══ TASK MATERIAL

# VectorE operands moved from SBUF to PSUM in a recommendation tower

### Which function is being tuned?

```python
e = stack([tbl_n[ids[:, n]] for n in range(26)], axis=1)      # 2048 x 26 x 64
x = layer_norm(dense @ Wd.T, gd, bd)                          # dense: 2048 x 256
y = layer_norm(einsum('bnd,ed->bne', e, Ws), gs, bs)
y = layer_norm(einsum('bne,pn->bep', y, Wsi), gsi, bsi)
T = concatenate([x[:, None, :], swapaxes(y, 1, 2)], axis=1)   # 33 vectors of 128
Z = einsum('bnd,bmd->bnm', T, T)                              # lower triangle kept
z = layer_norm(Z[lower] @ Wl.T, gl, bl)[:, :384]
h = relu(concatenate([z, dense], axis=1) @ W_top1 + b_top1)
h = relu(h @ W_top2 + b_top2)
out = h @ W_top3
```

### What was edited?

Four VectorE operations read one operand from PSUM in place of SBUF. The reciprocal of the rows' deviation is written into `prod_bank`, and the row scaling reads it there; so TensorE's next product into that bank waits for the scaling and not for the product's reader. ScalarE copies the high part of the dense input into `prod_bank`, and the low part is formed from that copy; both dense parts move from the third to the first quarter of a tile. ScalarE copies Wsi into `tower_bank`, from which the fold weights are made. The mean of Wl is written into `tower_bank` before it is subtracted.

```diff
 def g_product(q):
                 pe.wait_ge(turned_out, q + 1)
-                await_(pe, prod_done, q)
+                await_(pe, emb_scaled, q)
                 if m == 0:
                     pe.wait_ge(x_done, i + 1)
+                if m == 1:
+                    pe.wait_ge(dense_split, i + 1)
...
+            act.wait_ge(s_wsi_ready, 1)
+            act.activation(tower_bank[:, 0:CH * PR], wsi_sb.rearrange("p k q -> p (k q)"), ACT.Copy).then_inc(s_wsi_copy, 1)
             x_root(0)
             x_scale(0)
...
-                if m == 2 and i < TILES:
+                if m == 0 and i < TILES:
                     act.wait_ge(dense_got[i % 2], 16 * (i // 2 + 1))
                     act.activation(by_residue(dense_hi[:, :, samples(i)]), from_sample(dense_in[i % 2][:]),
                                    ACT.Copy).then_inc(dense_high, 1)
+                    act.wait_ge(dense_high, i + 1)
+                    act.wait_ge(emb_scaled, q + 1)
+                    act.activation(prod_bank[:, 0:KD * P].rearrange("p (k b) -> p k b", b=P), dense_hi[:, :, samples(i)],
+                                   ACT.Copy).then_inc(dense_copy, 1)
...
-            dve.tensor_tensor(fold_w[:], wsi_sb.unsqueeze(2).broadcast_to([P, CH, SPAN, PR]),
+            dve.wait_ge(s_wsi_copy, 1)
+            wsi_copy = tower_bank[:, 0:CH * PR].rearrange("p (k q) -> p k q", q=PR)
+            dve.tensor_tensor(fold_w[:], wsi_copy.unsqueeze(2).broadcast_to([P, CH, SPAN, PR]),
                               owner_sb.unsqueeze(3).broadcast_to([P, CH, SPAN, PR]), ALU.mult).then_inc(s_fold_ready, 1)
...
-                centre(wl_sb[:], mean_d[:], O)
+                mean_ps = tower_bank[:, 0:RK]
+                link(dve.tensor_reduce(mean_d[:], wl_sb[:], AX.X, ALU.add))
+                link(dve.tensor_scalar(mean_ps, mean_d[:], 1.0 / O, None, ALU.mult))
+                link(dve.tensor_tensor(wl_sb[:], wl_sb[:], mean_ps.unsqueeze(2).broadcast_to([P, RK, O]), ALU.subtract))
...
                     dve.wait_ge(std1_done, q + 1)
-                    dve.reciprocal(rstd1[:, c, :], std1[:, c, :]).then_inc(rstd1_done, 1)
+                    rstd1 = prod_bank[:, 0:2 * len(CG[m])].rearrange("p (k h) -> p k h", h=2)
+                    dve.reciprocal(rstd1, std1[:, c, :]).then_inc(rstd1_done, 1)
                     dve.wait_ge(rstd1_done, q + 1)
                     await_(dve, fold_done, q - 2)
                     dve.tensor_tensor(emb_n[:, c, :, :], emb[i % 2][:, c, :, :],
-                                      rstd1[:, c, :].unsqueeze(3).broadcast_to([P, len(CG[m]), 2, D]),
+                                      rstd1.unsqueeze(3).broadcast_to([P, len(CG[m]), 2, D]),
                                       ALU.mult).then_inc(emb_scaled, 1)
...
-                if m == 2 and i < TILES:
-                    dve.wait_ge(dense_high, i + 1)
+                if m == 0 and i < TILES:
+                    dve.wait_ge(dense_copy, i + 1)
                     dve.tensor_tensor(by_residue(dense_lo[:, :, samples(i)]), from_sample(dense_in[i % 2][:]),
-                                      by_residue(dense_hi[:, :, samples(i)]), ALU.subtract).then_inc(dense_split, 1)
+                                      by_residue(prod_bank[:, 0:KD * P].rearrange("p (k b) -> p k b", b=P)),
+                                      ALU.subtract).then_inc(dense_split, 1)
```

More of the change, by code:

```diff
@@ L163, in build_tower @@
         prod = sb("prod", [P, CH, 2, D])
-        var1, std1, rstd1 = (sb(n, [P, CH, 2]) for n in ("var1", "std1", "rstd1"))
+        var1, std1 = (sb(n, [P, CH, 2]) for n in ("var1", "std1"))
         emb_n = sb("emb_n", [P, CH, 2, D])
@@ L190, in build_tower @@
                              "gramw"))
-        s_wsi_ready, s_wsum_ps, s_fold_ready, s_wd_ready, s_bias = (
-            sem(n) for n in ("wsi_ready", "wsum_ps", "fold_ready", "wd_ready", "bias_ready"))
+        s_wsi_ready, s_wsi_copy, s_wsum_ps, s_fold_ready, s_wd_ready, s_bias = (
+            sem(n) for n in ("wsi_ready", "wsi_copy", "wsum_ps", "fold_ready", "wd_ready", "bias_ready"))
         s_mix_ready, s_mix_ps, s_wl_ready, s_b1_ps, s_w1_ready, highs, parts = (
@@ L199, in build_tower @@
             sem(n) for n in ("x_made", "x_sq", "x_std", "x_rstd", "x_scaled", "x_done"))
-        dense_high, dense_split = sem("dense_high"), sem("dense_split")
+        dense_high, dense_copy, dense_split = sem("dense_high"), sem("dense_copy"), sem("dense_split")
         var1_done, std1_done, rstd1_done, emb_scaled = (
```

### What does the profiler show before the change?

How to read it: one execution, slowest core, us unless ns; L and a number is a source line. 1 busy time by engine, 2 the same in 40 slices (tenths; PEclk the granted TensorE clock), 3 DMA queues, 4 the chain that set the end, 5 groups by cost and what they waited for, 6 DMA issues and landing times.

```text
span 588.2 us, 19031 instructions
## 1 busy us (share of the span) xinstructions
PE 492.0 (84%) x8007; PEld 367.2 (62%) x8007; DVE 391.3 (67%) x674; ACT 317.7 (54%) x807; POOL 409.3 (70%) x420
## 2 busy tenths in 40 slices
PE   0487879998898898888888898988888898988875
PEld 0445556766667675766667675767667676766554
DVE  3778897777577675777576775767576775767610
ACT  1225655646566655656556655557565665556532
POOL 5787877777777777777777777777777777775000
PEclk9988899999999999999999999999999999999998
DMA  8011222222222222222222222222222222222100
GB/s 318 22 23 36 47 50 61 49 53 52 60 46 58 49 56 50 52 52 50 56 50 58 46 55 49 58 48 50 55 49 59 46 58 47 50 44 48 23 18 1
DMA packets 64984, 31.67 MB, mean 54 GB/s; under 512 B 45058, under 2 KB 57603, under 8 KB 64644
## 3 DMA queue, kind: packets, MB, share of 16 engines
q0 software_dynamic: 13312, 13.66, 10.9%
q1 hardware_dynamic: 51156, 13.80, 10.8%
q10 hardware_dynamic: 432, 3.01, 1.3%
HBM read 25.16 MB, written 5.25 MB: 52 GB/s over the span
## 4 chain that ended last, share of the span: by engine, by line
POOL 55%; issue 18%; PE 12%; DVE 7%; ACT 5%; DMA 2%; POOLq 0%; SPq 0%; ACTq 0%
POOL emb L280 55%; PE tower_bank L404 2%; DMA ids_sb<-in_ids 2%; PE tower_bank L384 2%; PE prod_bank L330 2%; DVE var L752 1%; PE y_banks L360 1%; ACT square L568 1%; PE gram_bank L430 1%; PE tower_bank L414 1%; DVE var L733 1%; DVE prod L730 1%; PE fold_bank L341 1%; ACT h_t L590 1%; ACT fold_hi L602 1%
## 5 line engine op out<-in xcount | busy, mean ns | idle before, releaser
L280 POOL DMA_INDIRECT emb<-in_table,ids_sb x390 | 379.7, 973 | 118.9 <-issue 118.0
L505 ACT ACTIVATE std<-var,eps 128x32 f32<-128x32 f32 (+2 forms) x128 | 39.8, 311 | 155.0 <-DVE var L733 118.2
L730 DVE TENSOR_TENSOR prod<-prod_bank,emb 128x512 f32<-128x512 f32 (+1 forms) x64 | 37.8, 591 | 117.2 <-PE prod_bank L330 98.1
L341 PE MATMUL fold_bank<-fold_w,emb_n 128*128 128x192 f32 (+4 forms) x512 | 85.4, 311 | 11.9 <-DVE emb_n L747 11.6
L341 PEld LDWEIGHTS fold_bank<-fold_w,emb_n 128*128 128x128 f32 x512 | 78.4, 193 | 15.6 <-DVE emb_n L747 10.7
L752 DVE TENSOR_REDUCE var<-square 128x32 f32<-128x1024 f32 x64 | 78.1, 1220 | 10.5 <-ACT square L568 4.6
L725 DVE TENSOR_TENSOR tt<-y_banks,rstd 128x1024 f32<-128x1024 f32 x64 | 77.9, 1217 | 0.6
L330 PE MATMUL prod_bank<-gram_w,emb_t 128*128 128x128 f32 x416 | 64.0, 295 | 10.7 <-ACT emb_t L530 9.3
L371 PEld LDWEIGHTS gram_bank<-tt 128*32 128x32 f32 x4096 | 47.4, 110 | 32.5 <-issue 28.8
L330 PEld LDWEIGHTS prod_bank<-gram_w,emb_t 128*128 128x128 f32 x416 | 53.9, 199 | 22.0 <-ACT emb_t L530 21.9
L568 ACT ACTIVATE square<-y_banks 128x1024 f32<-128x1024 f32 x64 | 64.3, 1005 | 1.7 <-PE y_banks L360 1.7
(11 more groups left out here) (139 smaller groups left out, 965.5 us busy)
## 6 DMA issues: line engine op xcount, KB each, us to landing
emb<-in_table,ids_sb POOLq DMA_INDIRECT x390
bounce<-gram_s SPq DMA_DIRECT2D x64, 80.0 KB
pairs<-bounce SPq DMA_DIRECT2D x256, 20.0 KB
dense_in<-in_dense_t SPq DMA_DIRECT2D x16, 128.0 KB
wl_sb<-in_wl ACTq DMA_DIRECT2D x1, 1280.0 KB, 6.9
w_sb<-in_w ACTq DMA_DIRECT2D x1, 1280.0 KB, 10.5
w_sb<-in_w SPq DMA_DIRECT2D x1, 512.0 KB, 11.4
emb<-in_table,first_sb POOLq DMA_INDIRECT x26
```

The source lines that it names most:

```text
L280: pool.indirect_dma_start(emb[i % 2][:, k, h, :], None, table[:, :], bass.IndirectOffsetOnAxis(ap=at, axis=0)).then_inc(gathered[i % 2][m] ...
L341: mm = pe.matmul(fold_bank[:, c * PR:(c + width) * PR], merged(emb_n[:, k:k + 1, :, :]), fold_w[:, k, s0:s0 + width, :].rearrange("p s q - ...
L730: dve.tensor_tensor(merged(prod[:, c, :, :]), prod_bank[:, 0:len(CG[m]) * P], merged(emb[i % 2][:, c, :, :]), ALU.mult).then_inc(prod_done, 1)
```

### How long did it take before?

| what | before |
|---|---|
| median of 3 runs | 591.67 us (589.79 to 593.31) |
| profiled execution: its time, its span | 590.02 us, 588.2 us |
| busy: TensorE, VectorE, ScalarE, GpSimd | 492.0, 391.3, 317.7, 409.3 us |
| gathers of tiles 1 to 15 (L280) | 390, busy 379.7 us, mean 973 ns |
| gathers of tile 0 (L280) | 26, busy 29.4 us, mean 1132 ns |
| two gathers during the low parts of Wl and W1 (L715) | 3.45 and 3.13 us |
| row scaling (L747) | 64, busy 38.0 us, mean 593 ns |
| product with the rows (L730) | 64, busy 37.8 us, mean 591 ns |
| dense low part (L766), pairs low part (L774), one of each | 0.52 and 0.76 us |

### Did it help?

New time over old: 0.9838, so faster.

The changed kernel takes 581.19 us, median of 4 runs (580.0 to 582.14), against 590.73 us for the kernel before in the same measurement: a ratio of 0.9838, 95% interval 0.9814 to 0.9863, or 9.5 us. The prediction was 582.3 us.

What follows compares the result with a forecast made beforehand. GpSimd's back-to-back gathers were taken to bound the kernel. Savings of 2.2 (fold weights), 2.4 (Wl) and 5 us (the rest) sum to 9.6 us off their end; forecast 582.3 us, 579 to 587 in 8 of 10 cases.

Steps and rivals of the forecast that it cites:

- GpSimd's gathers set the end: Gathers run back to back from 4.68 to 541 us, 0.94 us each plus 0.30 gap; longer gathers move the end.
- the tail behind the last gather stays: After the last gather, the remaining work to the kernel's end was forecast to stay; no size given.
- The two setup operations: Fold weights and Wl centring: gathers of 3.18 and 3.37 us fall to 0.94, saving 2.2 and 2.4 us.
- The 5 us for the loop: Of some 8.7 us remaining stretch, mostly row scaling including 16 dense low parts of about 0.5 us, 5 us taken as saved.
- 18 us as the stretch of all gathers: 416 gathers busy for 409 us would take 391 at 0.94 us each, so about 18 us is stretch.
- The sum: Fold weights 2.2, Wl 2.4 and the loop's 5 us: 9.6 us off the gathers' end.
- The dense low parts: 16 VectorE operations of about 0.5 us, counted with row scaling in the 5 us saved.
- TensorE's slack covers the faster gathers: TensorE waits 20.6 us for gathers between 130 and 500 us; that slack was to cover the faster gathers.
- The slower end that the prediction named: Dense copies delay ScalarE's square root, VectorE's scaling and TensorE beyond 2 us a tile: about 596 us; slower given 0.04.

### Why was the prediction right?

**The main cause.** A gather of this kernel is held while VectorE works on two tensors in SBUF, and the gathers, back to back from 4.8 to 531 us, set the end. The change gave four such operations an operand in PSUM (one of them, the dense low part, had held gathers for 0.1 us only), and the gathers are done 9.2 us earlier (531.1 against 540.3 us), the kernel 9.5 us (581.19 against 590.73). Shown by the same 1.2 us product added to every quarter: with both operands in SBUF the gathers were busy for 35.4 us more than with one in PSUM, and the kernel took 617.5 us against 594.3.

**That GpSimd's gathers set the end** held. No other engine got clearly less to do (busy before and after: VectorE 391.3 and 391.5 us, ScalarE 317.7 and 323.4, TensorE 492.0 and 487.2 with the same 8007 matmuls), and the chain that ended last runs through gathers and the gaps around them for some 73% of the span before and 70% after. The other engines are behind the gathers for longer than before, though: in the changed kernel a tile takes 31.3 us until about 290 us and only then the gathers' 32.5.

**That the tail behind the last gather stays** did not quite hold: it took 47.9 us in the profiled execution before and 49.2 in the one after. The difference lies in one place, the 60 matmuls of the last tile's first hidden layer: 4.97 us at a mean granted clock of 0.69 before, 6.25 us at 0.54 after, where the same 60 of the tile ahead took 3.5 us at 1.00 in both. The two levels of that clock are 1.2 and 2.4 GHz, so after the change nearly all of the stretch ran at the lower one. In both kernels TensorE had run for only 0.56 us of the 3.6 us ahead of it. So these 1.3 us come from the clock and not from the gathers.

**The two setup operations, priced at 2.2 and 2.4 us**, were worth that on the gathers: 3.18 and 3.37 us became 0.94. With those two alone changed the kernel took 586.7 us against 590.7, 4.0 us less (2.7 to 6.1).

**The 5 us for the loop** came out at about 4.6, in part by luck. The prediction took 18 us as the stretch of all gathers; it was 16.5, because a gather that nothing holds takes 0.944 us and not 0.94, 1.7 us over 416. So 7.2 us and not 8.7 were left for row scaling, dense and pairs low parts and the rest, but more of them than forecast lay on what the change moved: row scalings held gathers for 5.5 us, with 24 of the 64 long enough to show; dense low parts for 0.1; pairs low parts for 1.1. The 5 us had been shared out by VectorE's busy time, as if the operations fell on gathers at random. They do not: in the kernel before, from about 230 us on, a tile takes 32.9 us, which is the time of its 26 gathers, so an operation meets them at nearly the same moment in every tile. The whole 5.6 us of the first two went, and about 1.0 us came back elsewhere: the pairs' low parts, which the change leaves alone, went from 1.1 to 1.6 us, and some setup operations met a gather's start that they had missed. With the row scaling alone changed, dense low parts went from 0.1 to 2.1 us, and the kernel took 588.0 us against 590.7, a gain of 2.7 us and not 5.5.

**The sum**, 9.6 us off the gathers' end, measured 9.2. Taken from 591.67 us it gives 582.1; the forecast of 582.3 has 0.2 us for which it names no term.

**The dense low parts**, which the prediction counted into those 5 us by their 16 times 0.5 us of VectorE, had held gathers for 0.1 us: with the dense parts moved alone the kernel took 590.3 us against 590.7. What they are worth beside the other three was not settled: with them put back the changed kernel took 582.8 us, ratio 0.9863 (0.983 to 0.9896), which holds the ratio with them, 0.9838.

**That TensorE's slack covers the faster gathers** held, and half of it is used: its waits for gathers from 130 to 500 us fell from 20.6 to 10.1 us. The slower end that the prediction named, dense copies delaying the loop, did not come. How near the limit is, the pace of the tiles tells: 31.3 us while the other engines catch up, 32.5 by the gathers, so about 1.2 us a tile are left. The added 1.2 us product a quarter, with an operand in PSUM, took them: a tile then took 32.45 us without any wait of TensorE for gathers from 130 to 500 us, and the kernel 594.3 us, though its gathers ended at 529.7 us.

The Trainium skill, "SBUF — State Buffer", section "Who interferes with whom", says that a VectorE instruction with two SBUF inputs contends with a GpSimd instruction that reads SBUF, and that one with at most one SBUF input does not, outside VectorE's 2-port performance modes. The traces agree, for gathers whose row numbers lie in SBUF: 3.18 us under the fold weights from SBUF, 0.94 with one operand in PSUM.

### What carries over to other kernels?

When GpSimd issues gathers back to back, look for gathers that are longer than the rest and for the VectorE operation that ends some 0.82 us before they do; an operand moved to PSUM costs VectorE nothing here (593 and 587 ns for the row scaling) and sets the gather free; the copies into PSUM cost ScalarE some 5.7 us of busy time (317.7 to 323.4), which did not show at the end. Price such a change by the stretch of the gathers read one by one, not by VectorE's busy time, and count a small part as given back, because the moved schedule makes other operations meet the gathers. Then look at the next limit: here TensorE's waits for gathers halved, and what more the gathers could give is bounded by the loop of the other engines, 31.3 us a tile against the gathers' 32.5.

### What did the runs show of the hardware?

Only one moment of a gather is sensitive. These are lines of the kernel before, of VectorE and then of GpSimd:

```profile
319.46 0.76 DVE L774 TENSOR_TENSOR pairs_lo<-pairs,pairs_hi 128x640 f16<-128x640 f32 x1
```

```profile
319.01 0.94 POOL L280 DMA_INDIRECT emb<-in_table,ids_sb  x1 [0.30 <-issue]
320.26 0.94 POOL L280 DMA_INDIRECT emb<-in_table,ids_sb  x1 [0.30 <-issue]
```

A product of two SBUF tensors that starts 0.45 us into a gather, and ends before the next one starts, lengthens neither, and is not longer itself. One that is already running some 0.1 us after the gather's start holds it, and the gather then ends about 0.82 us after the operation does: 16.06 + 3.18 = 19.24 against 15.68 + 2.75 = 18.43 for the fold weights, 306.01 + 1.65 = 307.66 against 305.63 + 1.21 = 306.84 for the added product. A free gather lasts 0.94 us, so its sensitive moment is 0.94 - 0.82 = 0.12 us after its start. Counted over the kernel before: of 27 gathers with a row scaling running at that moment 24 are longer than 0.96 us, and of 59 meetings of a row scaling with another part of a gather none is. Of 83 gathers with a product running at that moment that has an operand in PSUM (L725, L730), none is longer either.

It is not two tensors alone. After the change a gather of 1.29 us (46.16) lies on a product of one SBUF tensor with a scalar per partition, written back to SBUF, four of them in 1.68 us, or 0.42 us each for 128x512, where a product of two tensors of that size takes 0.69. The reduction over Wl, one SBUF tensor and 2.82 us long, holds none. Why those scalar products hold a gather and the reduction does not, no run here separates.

════

WHAT YOU SHOULD DO - Where does the word "LDWEIGHTS" appear in the records above? Return every line that holds it.

THE ANSWER -
L341 PEld LDWEIGHTS fold_bank<-fold_w,emb_n 128*128 128x128 f32 x512 | 78.4, 193 | 15.6 <-DVE emb_n L747 10.7
L371 PEld LDWEIGHTS gram_bank<-tt 128*32 128x32 f32 x4096 | 47.4, 110 | 32.5 <-issue 28.8
L330 PEld LDWEIGHTS prod_bank<-gram_w,emb_t 128*128 128x128 f32 x416 | 53.9, 199 | 22.0 <-ACT emb_t L530 21.9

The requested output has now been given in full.